Reporting of certain events
18. Section 5 refers to the reporting requirements of AIs to the SFC and the HKMA, but not the reporting requirements of AIs to investors. For example, paragraph 5.1 states that under section 135 of the SFO, an AI is required to notify both the SFC and the HKMA in writing, giving at least seven business days' advance notice of any intended cessation of any regulated activity. However, there is no requirement for the AI to give investors similar advance notice. Investors may need notice to make any necessary consequential arrangements.
19. It is therefore suggested that a similar reporting requirement be imposed on AIs to notify their consumers by letters (to last known address), posting on their websites, and a poster prominently displayed in public area of the AI branches.
HKMA's options of disciplinary actions
20. Section 6 notes that the Securities and Futures Appeals Tribunal shall have at its disposal the full range of disciplinary sanctions administered by both regulators in considering an appeal, or that the HKMA can refer the case to the SFC to carry out disciplinary action. Despite this, the Council considers that the discplinary options available for the HKMA may not be comprehensive enough because the HKMA can only remove or suspend the name of a person from its Register, or withdraw or suspend the consent given to an executive officer of a registered institution.
21. Consideration should be given to empowering the HKMA to make public or private reprimand and impose the paying of pecuniary penalty similar to the SFC. These additional powers can give the HKMA more comprehensive discplinary options to better deal with, not just the securities operation related misconduct, but other misconduct that would be detrimental to consumers' interests and pose a threat to the integrity of the banking system.
Relevant individual's responsibility to misconduct
22. Paragraph 6.5 notes that it is essential for senior management to draw to the attention of their relevant individuals, and persons involved in the management of regulated activities, that they shall be personally and legally liable to these disciplinary actions if they are found guilty of misconduct and/or considered to be not fit and proper.
23. It is not difficult to understand personal liability in case of misappropriation or fraud committed by AI's staff.
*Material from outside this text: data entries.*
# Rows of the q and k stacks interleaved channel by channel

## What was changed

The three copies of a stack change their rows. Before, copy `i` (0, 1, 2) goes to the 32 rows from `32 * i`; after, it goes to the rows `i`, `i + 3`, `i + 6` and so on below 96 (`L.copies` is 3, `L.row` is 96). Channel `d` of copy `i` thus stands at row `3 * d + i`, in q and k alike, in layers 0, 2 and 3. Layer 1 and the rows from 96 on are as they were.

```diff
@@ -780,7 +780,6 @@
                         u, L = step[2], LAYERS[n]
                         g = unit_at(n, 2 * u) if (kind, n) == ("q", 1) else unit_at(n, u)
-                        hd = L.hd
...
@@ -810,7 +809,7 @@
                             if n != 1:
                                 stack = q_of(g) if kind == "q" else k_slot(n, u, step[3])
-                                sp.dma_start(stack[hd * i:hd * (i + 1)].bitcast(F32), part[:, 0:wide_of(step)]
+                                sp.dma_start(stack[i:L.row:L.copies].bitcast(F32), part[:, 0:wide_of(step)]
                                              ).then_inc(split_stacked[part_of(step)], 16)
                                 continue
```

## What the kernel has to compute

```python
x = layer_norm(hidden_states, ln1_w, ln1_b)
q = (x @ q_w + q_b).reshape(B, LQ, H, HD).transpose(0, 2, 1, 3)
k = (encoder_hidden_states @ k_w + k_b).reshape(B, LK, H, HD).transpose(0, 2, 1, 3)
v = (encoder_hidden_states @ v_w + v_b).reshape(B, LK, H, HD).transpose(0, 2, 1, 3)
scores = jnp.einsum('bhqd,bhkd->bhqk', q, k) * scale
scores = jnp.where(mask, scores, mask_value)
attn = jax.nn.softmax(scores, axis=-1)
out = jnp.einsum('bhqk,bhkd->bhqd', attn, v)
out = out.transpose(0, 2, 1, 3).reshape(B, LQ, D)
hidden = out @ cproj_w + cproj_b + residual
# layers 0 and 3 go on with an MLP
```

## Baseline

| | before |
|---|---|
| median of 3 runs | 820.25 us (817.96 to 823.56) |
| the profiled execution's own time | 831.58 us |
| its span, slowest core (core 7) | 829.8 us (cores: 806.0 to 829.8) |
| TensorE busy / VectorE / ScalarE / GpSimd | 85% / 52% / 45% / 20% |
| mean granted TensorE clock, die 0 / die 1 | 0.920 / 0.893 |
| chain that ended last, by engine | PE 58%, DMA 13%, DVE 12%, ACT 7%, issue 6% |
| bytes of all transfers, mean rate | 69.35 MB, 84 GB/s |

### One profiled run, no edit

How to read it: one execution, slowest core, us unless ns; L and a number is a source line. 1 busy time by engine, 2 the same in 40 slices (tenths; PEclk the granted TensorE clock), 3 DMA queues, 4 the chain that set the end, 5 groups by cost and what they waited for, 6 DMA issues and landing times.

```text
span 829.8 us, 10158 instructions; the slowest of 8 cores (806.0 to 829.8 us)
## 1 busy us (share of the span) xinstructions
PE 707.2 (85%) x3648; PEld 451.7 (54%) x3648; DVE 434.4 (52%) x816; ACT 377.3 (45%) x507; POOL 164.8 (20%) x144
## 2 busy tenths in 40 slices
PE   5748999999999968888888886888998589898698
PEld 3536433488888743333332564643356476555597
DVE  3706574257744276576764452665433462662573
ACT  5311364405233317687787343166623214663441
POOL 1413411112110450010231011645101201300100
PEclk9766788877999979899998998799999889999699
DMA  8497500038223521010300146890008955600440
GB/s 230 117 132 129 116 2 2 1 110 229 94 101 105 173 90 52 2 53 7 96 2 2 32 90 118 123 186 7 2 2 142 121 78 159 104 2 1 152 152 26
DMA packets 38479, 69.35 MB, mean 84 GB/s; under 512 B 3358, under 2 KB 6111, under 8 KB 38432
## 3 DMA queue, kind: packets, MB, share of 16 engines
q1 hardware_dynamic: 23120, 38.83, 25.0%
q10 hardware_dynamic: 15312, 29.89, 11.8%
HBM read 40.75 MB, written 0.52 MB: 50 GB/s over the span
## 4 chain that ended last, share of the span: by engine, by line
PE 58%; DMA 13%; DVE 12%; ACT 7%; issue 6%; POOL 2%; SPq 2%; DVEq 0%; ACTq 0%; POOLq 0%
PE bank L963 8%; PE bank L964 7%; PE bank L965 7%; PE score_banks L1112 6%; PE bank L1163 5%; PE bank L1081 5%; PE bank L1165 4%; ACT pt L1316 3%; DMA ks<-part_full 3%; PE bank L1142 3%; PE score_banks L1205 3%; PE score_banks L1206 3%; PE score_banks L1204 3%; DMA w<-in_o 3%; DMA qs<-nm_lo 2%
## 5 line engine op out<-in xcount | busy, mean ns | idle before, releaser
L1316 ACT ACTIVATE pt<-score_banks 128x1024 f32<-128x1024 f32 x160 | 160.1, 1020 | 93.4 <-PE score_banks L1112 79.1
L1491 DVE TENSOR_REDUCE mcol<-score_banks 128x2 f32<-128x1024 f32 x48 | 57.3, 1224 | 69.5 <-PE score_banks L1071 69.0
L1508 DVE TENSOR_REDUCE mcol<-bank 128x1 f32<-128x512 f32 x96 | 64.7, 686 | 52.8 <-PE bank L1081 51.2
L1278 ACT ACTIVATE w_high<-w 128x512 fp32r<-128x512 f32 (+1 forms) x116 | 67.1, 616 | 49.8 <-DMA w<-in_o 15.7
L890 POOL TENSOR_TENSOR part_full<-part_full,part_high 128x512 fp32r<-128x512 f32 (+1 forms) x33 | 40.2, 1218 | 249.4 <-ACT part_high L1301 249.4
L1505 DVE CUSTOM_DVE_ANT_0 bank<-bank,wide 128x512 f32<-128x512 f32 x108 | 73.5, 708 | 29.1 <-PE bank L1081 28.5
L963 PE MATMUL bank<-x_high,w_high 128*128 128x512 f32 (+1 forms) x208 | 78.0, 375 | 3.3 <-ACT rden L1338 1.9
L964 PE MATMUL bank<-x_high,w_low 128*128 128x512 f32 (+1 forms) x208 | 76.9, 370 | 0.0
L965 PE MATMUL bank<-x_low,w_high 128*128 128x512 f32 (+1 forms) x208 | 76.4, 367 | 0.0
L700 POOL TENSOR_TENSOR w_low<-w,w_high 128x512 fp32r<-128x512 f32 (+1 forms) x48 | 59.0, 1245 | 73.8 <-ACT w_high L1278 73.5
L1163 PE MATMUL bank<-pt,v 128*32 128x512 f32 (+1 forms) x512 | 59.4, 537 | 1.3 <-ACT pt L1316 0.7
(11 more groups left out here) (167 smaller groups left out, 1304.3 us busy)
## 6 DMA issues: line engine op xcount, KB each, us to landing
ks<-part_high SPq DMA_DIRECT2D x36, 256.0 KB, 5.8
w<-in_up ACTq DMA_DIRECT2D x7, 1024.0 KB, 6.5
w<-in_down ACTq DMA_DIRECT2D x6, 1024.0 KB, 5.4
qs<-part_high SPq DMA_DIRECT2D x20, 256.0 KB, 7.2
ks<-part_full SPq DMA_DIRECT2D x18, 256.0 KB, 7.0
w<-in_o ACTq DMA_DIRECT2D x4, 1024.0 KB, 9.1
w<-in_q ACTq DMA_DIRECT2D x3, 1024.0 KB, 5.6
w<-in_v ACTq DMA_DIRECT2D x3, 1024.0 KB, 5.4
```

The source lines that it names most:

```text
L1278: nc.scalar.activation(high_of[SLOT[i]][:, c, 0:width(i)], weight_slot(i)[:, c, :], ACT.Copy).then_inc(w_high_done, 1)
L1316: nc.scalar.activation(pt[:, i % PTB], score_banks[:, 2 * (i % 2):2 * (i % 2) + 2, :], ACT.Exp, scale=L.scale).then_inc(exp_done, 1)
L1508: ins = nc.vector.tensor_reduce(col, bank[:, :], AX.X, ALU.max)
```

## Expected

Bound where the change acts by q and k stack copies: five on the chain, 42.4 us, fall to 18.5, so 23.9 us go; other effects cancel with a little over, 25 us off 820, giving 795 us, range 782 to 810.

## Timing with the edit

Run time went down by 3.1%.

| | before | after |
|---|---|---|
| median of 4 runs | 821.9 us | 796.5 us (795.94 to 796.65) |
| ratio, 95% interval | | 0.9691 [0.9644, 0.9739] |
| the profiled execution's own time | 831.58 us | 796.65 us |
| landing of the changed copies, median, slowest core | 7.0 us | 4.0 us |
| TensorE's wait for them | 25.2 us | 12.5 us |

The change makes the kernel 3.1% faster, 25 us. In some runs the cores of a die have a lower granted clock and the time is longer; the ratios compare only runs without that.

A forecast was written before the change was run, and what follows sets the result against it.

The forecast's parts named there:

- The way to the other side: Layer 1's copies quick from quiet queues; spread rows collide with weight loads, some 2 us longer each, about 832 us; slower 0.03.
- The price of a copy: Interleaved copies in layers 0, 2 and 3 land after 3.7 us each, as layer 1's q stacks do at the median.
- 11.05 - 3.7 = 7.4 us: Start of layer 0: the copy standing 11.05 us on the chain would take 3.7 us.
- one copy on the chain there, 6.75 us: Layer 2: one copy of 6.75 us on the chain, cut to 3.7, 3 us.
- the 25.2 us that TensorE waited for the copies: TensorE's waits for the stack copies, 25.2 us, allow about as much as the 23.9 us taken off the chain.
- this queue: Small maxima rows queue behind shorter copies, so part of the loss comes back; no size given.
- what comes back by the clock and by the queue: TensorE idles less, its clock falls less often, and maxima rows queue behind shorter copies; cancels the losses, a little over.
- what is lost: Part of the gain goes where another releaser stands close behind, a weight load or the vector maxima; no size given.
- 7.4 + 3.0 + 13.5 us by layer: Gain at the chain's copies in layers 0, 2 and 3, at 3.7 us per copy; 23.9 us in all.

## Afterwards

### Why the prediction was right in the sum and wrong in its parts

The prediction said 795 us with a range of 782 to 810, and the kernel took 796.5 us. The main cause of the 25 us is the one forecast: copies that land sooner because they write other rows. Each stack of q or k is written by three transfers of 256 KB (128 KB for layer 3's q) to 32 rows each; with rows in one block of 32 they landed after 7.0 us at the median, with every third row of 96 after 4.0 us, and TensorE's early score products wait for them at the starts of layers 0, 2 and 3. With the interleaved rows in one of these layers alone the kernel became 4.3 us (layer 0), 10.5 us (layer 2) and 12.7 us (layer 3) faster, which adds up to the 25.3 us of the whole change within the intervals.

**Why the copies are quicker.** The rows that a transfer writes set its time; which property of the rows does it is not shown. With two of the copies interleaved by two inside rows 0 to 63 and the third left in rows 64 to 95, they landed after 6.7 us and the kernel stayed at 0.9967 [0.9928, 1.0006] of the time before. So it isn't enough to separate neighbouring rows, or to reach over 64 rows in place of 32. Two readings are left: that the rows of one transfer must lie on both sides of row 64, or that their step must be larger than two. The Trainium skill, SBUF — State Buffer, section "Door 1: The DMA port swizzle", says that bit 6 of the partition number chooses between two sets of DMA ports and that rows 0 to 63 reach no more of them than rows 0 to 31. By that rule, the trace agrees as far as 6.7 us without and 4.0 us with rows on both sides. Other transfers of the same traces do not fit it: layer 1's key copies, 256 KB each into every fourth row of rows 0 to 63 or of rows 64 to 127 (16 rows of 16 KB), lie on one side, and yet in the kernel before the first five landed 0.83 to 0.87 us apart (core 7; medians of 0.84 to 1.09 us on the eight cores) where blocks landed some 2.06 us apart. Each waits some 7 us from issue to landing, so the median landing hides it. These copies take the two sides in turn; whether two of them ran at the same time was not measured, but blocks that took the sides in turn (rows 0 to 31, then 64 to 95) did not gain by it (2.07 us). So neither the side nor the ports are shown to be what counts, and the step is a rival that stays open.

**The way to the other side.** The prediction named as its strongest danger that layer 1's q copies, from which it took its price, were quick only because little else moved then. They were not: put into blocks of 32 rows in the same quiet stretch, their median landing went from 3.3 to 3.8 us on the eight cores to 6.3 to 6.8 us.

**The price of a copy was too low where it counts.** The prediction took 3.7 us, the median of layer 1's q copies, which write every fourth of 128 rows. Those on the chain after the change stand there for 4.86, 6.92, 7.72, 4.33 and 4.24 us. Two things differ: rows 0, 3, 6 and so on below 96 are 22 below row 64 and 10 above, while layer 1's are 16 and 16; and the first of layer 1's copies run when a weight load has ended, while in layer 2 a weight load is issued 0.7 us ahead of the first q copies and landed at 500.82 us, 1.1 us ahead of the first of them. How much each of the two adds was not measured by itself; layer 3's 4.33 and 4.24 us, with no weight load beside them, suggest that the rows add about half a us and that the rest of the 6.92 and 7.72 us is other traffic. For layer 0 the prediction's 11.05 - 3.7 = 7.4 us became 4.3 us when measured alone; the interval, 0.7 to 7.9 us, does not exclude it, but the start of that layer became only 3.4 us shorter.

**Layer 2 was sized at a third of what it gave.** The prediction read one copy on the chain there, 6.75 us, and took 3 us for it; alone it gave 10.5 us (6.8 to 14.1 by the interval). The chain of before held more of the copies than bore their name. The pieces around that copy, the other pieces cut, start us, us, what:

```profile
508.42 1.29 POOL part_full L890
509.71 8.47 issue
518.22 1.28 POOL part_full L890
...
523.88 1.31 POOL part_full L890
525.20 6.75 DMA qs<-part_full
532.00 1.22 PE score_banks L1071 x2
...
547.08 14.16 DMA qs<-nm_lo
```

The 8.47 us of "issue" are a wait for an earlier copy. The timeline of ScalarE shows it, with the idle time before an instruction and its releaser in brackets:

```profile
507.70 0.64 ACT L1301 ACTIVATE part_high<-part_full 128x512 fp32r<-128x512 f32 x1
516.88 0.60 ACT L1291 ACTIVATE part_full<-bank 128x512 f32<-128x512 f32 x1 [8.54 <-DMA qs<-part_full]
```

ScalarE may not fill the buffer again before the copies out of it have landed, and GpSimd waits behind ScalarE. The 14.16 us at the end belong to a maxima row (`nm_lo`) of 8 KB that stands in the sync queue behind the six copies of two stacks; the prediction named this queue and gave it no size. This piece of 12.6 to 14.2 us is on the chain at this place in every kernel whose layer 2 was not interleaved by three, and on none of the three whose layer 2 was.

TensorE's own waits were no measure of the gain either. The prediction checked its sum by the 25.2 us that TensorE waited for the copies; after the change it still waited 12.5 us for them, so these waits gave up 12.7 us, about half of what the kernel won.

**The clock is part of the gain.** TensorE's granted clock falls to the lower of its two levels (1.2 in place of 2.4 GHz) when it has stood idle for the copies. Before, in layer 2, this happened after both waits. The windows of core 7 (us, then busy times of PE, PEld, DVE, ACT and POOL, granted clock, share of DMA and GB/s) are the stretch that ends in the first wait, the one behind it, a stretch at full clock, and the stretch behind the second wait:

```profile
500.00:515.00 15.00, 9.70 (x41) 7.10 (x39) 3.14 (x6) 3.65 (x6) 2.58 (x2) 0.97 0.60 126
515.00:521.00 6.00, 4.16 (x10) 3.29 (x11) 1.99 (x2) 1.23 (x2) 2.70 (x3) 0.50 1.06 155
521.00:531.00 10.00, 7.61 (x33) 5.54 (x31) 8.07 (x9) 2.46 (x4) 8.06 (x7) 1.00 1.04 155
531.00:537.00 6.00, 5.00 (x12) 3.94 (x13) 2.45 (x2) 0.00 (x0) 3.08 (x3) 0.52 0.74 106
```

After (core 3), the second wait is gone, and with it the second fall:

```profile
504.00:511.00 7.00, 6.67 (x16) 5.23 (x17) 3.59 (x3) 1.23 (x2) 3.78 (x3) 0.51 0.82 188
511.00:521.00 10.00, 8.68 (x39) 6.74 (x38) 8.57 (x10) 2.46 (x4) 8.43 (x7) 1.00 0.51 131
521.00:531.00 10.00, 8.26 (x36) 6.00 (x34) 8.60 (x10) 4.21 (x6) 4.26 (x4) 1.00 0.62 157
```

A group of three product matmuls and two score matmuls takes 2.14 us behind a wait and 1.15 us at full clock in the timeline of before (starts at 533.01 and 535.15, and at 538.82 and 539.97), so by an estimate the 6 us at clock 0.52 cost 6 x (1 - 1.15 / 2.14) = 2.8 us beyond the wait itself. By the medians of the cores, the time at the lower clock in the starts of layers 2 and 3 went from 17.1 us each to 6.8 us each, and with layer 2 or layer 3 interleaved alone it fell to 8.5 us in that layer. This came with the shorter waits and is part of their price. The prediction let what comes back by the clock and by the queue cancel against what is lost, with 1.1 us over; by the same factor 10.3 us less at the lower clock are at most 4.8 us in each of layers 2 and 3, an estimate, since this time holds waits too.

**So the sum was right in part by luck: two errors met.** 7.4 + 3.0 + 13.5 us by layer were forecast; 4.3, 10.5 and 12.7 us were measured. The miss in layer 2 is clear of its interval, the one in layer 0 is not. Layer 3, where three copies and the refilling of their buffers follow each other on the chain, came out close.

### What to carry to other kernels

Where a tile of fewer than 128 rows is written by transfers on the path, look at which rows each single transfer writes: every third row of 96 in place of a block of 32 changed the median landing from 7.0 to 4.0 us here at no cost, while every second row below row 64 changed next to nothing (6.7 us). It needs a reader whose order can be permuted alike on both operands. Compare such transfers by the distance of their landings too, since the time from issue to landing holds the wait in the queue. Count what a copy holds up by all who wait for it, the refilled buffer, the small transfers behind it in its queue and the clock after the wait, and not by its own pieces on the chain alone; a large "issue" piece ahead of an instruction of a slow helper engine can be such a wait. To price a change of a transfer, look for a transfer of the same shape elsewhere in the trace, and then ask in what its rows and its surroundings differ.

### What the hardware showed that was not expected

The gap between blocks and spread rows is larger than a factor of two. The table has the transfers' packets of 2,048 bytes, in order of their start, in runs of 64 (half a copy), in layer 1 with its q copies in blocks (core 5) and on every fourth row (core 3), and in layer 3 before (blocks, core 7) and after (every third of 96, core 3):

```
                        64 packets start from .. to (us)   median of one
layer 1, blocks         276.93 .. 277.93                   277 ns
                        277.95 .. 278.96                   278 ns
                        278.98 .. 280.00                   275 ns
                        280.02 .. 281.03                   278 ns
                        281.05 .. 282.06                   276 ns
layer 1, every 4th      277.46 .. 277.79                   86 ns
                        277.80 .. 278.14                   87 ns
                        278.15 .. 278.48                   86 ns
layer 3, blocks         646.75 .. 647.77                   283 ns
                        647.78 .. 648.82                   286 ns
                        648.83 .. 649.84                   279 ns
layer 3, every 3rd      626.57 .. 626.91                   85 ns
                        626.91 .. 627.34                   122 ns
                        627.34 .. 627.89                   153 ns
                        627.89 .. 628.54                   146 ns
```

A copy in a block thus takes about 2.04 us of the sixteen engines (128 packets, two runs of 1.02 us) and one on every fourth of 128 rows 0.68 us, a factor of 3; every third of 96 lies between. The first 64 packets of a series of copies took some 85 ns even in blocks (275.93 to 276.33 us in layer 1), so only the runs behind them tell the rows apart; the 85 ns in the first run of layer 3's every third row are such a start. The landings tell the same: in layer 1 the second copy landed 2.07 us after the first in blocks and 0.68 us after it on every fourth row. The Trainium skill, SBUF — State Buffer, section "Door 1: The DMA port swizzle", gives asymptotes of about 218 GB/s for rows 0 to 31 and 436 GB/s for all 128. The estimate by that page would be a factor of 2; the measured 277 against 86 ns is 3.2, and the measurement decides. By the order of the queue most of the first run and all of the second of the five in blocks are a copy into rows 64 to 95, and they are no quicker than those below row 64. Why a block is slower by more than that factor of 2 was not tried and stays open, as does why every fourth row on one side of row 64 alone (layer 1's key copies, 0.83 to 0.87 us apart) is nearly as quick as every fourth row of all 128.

However, front-line staff may work according to various operation manuals and procedure guidelines as laid down by the banks' management which is in turn influenced by senior management.
24. For this reason, it seems to be appropriate to add that if the relevant individual's misconduct is committed under circumstances that is not within the individual's control but subject to management decision, the senior management and/or the institution should be held liable for the conduct.
25. The Council also expresses a concern that if a consumer has suffered loss as a result of market misconduct, seeking redress may be difficult under the above circumstance (if the consumer cannot establish the responsible person for the misconduct). The Council suggests that the HKMA and the SFC should explore this aspect further.